Objective Leather fiber-based materials are rich in collagen protein, which have unique morphological and structural characteristics, so they are highly sought after in the market. Currently, some countries and regions, such as the United States, the United Kingdom and the European Union, have implemented some regulations on such materials, particularly regarding their leather fibers content. Thus, the collagen content of such products has become a critical indicator which is concerned by both manufacturers and brand owners, and it is also closely linked to consumer rights and fair market competition. However, the applied existing test methods (chemical dissolution and nitrogen content (kjeldahl)) are susceptible because of some interference factors, such as dissolution conditions, sample substances et.al., which may affect the accuracy of the determination results. Therefore, an analytical method based on high-performance liquid chromatography-tandem mass spectrometry (HPLC-MS/MS) was developed in this study, aiming to achieve a rapid and accurate determination of collagen content in leather fiber-based materials.

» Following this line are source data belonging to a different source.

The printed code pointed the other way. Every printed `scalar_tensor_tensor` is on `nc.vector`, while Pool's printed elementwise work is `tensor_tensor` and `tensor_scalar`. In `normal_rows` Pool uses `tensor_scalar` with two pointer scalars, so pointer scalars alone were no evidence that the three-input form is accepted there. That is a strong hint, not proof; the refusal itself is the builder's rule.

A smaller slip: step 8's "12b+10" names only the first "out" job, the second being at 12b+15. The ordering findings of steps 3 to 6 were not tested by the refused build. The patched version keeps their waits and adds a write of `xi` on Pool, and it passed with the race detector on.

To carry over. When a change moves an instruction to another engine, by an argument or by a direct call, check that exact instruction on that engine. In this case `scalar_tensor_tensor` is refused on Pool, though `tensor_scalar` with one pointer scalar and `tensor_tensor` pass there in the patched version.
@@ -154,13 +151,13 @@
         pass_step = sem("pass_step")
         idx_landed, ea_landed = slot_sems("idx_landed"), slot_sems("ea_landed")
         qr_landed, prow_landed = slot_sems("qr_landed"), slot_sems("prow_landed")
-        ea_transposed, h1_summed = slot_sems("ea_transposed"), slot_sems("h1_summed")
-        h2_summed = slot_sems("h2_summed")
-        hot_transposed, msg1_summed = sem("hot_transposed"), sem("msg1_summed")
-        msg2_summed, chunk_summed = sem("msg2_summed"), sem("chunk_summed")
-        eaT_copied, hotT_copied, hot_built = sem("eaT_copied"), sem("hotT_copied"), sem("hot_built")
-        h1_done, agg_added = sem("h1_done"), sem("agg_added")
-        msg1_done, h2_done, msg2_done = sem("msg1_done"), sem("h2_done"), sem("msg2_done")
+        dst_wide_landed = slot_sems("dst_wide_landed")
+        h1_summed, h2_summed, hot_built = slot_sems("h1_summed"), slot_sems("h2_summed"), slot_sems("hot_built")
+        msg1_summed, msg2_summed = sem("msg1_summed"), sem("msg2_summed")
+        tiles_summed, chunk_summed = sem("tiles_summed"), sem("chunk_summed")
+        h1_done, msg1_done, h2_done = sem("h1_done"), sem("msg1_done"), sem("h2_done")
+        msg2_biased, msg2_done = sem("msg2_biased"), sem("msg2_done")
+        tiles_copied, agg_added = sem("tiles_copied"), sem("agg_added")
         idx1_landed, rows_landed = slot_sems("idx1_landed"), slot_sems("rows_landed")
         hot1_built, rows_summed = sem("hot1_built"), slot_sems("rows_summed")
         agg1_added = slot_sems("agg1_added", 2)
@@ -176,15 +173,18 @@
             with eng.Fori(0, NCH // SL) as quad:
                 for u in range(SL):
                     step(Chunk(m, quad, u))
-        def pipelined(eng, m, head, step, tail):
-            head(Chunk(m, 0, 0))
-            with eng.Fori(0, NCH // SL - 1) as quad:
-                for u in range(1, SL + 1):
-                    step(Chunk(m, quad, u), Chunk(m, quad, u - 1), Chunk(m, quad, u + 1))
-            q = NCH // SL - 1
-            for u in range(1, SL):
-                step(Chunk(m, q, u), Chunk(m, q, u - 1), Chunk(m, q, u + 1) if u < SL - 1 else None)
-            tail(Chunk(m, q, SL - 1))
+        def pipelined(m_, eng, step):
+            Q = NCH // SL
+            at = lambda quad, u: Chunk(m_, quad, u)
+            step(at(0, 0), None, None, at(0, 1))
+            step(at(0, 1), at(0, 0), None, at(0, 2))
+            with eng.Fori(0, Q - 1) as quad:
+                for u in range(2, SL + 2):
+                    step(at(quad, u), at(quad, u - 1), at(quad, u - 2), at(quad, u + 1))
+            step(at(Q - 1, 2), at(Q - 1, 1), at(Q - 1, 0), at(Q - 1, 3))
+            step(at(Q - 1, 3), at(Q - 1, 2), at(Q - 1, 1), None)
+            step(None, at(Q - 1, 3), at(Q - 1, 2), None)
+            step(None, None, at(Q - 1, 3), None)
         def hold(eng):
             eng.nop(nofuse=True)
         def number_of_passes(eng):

Methods Firstly, the method quantified the content of L-hydroxyproline (L-HYP) as a characteristic amino acid in collagen by HPLC-MS/MS with the external standard method. The samples were hydrolyzed with 6 mol/L hydrochloric acid solution to convert collagen into its characteristic amino acid L-hydroxyproline (L-HYP). Through optimization, the HPLC-MS/MS chromatogram showed good peak shape, and indicated a high purity of the target compound of L-HYP which was well separated with other substances under the conditions of HILIC column and 0.1% formic acid mobile phase. Then, some hydrolysis conditions of the materials including temperature, time, and the dosage of 6 mol/L hydrochloric acid were optimized through single-factor experiments. The optimal conditions were determined as 90 ℃, 22 h, and 5 mL of 6 mol/L hydrochloric acid. The actual collagen content in the material was calculated based on the L-HYP concentration measured via external standard calibration, incorporating its conversion factor from L-HYP collagen to combined with the material's moisture content.

Results The results indicate that L-HYP exhibited a linear dependence between signal and the concentration range of 5.3-530.0 ng/mL, described by the equation y = 2290x-5408, with a correlation coefficient (R²) of 0.9995. Using blank spiked with standard for determination, the signal-to-noise ratio at 5.3 ng/mL was 354.9 (＞10), yielding the method's limit of quantification of 0.01%. At low, medium, and high spiked concentrations (5.30, 10.60, and 53.00 ng/mL), the average spiked recovery rate ranged from 93.34% to 98.89%, with the relative standard deviation (RSD) was 3.44% to 4.96%, indicating good accuracy and precision of this method. The method was applied to analyze 12 commercially available leather fiber-based materials, including top-layer leather, coated and coated split leather and regenerated leather. Their collagen contents were determined by ranging from 29.2% to 83.1%, with significant differences in the content among different kinds of materials. Some top-layer leather showed the highest collagen content, followed by coated and coated split leather, while regenerated leather showed the lowest collagen content. The analytical results of this method were highly consistent with the actual manufacturing processes, verifying its effectiveness and reliability in practical applications.

Conclusion The present method is an effective technical optional approach for determining the collagen content in leather fiber-based materials because of its non-derivatization step, easy operation, minimal interference, rapid analysis, and reliable accurate results, which could meet the needs of manufacturers and brand owners and provide a reference for quality control of leather fiber-based materials.